--- Exercise details ---
Given the listing below, write out exactly the lines starting with the line that has "kernel_name = 'mk_adj_preln_d2_adj_r2_9d97a6'" and going on through the line that has "jnp.logical_or(_a, jnp.eye(8192, dtype=bool))", both kept.

--- Dataset excerpts ---

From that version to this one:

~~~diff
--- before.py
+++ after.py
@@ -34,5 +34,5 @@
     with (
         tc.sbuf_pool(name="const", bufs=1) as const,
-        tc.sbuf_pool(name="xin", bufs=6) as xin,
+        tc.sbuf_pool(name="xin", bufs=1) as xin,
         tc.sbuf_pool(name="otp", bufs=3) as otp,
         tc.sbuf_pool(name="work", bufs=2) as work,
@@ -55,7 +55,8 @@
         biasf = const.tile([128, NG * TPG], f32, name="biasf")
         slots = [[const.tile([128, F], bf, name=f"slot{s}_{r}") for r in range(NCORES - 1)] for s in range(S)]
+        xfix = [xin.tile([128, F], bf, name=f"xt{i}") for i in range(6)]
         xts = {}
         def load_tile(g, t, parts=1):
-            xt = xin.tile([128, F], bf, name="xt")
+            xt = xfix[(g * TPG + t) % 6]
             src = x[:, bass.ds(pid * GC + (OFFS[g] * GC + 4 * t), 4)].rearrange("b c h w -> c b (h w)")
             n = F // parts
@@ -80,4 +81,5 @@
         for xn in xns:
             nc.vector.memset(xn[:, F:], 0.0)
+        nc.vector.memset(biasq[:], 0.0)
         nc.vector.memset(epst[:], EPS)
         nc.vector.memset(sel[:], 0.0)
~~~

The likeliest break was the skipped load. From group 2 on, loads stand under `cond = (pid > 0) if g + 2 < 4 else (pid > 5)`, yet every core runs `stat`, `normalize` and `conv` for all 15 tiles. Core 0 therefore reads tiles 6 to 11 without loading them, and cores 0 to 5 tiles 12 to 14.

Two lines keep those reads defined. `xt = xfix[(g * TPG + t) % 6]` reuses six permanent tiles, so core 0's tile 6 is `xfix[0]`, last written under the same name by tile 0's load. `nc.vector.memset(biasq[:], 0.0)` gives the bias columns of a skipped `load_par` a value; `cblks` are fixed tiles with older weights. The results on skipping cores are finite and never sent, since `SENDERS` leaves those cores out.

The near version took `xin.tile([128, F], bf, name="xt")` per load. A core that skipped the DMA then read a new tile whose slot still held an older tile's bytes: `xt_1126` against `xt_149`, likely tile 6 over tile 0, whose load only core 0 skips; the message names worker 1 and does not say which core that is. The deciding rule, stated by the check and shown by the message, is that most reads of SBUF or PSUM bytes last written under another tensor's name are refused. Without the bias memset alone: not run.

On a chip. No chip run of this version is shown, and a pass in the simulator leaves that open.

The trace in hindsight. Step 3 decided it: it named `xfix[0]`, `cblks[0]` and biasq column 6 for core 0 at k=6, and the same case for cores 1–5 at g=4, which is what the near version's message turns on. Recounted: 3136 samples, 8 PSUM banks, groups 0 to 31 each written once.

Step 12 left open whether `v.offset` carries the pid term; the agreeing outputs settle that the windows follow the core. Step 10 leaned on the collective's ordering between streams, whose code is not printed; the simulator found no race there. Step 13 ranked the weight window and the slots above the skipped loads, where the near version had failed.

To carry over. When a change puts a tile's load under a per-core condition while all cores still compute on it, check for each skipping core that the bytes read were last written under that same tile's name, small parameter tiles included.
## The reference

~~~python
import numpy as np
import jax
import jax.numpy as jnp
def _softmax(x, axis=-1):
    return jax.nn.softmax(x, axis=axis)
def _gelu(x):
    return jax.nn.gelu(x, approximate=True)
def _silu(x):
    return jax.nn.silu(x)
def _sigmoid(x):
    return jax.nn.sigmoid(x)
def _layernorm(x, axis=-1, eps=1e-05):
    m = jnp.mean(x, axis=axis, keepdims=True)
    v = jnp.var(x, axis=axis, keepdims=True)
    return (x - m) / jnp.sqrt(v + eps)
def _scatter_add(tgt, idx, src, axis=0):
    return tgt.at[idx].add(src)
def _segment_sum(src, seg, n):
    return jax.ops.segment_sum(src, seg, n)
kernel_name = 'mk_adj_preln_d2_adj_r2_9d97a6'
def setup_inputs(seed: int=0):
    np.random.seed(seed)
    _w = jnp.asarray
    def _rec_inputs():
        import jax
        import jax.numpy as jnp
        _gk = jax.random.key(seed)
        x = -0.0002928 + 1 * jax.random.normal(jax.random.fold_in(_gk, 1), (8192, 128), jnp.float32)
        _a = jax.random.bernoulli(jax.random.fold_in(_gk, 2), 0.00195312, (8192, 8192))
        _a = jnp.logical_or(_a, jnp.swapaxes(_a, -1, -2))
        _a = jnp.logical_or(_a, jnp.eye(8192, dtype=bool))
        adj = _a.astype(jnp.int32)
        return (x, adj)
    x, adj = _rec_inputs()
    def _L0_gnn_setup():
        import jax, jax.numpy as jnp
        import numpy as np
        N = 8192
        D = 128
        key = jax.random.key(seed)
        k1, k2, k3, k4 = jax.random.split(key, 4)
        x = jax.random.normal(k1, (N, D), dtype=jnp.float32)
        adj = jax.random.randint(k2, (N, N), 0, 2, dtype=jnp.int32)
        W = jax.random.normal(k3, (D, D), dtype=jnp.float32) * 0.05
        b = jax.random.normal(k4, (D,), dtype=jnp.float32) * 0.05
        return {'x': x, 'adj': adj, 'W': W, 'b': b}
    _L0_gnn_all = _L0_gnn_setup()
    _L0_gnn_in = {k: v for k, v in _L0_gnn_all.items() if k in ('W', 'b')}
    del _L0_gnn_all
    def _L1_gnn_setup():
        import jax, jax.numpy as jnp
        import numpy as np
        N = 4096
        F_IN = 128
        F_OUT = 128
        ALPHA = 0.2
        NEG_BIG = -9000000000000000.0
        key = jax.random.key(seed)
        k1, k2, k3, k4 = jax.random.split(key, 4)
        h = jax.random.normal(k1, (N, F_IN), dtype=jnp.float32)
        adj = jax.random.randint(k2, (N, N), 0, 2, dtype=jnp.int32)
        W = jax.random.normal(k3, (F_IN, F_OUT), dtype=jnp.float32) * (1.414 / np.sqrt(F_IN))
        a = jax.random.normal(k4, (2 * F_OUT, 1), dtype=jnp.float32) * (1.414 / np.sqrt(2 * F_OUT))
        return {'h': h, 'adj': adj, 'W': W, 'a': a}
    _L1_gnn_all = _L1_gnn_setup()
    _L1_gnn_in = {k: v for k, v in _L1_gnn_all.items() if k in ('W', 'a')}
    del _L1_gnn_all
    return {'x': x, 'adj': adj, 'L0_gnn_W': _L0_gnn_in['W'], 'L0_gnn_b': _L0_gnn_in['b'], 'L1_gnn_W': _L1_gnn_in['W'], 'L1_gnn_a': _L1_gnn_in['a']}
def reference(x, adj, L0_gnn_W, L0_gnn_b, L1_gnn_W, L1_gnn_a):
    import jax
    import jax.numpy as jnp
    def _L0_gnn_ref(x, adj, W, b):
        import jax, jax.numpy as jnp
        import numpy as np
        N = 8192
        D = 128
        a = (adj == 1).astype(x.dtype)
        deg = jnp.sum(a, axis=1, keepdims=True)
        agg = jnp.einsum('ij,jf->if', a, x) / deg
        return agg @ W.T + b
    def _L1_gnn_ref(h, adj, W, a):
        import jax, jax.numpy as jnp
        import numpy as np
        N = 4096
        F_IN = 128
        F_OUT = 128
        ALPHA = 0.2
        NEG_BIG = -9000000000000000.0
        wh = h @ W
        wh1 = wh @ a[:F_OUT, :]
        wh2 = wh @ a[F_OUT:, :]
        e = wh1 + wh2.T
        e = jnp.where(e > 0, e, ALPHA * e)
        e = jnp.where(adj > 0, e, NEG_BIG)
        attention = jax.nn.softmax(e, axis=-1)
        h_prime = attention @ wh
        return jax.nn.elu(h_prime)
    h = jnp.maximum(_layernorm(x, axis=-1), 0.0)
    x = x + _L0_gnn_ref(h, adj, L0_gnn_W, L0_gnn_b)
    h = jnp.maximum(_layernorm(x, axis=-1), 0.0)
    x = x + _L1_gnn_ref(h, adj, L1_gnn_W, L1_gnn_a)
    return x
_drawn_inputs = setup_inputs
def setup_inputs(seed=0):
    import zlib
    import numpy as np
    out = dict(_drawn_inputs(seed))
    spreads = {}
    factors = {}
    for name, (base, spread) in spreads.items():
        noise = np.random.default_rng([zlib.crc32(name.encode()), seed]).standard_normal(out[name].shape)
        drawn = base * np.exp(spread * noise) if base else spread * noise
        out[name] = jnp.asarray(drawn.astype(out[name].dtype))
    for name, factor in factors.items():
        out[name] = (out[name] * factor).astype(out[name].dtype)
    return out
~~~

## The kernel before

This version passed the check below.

--- Response below ---
kernel_name = 'mk_adj_preln_d2_adj_r2_9d97a6'
def setup_inputs(seed: int=0):
    np.random.seed(seed)
    _w = jnp.asarray
    def _rec_inputs():
        import jax
        import jax.numpy as jnp
        _gk = jax.random.key(seed)
        x = -0.0002928 + 1 * jax.random.normal(jax.random.fold_in(_gk, 1), (8192, 128), jnp.float32)
        _a = jax.random.bernoulli(jax.random.fold_in(_gk, 2), 0.00195312, (8192, 8192))
        _a = jnp.logical_or(_a, jnp.swapaxes(_a, -1, -2))
        _a = jnp.logical_or(_a, jnp.eye(8192, dtype=bool))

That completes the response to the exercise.